Menu
▾
▴
[HtmlUnit] SVN: [15053] trunk/htmlunit/src
|
From: <rb...@us...> - 2017-12-31 16:53:46
|
Revision: 15053
http://sourceforge.net/p/htmlunit/code/15053
Author: rbri
Date: 2017-12-31 16:53:44 +0000 (Sun, 31 Dec 2017)
Log Message:
-----------
Invalid 'Origin' header was sent as part of XMLHttpRequest if the request url was absolute and the page contains a base tag
Issue 1944
Modified Paths:
--------------
trunk/htmlunit/src/changes/changes.xml
trunk/htmlunit/src/main/java/com/gargoylesoftware/htmlunit/html/HtmlPage.java
trunk/htmlunit/src/main/java/com/gargoylesoftware/htmlunit/javascript/host/xml/XMLHttpRequest.java
trunk/htmlunit/src/test/java/com/gargoylesoftware/htmlunit/javascript/host/xml/XMLHttpRequest2Test.java
Modified: trunk/htmlunit/src/changes/changes.xml
===================================================================
--- trunk/htmlunit/src/changes/changes.xml 2017-12-31 11:20:00 UTC (rev 15052)
+++ trunk/htmlunit/src/changes/changes.xml 2017-12-31 16:53:44 UTC (rev 15053)
@@ -8,6 +8,10 @@
<body>
<release version="2.30" date="xx, 2018" description="Bugfixes">
+ <action type="fix" dev="rbri" issue="1944">
+ JavaScript: Invalid 'Origin' header was sent as part of XMLHttpRequest
+ if the request url was absolute and the page contains a base tag
+ </action>
<action type="fix" dev="rbri" issue="1943">
JavaScript: CSSStyleSheet#addRule fixed error handling
</action>
Modified: trunk/htmlunit/src/main/java/com/gargoylesoftware/htmlunit/html/HtmlPage.java
===================================================================
--- trunk/htmlunit/src/main/java/com/gargoylesoftware/htmlunit/html/HtmlPage.java 2017-12-31 11:20:00 UTC (rev 15052)
+++ trunk/htmlunit/src/main/java/com/gargoylesoftware/htmlunit/html/HtmlPage.java 2017-12-31 16:53:44 UTC (rev 15053)
@@ -679,8 +679,6 @@
* @exception MalformedURLException if an error occurred when creating a URL object
*/
public URL getFullyQualifiedUrl(String relativeUrl) throws MalformedURLException {
- final URL baseUrl = getBaseURL();
-
// to handle http: and http:/ in FF (Bug #474)

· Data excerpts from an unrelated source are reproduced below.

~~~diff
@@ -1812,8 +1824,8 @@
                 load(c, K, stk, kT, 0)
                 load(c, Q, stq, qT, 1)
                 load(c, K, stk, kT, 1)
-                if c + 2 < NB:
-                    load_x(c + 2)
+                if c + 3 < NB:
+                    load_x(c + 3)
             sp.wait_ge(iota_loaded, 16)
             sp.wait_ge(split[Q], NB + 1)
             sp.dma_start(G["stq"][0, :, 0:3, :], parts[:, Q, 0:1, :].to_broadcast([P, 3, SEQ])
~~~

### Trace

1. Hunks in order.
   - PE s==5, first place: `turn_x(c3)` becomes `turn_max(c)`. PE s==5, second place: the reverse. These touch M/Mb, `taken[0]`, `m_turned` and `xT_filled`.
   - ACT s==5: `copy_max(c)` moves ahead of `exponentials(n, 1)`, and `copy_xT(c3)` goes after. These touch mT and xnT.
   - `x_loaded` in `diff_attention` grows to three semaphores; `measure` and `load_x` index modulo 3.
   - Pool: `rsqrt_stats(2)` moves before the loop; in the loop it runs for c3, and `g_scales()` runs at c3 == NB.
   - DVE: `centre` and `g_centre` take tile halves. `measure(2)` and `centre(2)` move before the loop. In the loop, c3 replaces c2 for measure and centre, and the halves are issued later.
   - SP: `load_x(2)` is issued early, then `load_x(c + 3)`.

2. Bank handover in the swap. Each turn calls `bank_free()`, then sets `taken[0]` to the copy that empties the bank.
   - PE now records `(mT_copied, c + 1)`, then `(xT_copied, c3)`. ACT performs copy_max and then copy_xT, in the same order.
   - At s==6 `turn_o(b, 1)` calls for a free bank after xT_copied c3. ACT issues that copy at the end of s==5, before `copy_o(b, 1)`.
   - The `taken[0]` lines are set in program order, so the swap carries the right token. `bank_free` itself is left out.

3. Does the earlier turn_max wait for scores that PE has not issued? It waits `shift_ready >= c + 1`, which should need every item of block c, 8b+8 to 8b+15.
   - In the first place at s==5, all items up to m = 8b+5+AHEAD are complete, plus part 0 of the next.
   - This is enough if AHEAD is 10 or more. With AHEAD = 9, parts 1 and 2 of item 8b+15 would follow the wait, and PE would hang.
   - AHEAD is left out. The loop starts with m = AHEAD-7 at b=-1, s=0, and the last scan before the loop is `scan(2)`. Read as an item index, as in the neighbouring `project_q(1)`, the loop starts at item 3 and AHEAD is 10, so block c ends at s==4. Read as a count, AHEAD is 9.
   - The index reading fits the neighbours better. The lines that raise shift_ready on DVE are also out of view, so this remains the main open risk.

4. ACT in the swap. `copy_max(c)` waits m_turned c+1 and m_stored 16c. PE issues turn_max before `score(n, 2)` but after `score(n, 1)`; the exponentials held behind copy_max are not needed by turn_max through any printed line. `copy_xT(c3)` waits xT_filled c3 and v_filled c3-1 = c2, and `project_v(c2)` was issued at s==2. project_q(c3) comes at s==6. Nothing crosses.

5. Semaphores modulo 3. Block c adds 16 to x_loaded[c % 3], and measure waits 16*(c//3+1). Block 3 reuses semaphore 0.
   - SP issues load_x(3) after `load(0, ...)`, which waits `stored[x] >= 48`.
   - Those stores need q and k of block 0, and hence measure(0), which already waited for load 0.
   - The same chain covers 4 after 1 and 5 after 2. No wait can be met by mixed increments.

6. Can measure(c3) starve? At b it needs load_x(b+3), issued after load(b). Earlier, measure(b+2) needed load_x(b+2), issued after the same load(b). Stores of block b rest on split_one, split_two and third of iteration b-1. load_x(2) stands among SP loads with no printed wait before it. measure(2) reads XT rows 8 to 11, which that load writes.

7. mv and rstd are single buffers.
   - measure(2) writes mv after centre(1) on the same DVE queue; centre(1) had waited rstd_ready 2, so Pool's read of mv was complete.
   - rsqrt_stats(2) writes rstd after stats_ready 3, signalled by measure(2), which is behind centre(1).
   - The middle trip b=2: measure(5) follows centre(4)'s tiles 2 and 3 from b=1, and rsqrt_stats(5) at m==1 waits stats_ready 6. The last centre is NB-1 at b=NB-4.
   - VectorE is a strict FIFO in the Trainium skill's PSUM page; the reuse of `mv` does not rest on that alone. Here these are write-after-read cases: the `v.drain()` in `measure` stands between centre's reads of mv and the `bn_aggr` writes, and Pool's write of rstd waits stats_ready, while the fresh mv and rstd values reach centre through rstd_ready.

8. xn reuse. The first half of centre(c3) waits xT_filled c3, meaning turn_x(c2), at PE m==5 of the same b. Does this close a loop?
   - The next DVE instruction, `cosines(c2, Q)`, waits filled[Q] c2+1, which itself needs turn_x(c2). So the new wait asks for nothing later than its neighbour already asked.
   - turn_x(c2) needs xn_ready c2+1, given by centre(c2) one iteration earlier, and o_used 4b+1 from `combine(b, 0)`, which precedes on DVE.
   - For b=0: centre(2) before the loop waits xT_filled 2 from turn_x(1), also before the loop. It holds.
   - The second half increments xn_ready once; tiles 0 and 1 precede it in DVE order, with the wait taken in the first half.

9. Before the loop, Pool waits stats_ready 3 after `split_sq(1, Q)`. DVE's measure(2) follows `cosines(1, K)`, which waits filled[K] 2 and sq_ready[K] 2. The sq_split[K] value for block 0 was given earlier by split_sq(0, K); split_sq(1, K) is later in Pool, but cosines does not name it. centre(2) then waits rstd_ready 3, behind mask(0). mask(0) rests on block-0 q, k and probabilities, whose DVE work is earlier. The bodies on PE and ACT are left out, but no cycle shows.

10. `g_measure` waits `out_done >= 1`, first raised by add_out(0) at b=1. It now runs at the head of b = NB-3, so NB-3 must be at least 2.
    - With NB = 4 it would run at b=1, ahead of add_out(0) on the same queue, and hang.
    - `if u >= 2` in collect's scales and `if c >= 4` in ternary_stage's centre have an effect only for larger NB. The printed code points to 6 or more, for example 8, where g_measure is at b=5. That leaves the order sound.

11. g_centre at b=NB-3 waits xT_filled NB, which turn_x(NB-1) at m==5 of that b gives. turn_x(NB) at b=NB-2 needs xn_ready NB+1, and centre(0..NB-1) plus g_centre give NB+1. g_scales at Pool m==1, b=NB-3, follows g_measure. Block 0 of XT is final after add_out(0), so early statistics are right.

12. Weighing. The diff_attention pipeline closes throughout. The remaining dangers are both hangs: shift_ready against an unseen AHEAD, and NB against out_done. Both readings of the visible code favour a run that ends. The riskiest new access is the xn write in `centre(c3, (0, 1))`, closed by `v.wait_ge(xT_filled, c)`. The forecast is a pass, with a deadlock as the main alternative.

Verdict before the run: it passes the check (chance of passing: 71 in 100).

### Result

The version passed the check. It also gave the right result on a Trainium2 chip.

if (hasFeature(URL_MISSING_SLASHES)) {
boolean incorrectnessNotified = false;
@@ -693,7 +691,7 @@
}
}
- return WebClient.expandUrl(baseUrl, relativeUrl);
+ return WebClient.expandUrl(getBaseURL(), relativeUrl);
}
/**
Modified: trunk/htmlunit/src/main/java/com/gargoylesoftware/htmlunit/javascript/host/xml/XMLHttpRequest.java
===================================================================
--- trunk/htmlunit/src/main/java/com/gargoylesoftware/htmlunit/javascript/host/xml/XMLHttpRequest.java 2017-12-31 11:20:00 UTC (rev 15052)
+++ trunk/htmlunit/src/main/java/com/gargoylesoftware/htmlunit/javascript/host/xml/XMLHttpRequest.java 2017-12-31 16:53:44 UTC (rev 15053)
@@ -527,8 +527,8 @@
containingPage_ = (HtmlPage) getWindow().getWebWindow().getEnclosedPage();
try {
+ final URL pageRequestUrl = containingPage_.getUrl();
final URL fullUrl = containingPage_.getFullyQualifiedUrl(url);
- final URL originUrl = containingPage_.getFullyQualifiedUrl("");
if (!isAllowCrossDomainsFor(fullUrl)) {
throw Context.reportRuntimeError("Access to restricted URI denied");
}
@@ -537,11 +537,11 @@
request.setCharset(UTF_8);
request.setAdditionalHeader(HttpHeader.REFERER, containingPage_.getUrl().toExternalForm());
- if (!isSameOrigin(originUrl, fullUrl)) {
- final StringBuilder origin = new StringBuilder().append(originUrl.getProtocol()).append("://")
- .append(originUrl.getHost());
- if (originUrl.getPort() != -1) {
- origin.append(':').append(originUrl.getPort());
+ if (!isSameOrigin(pageRequestUrl, fullUrl)) {
+ final StringBuilder origin = new StringBuilder().append(pageRequestUrl.getProtocol()).append("://")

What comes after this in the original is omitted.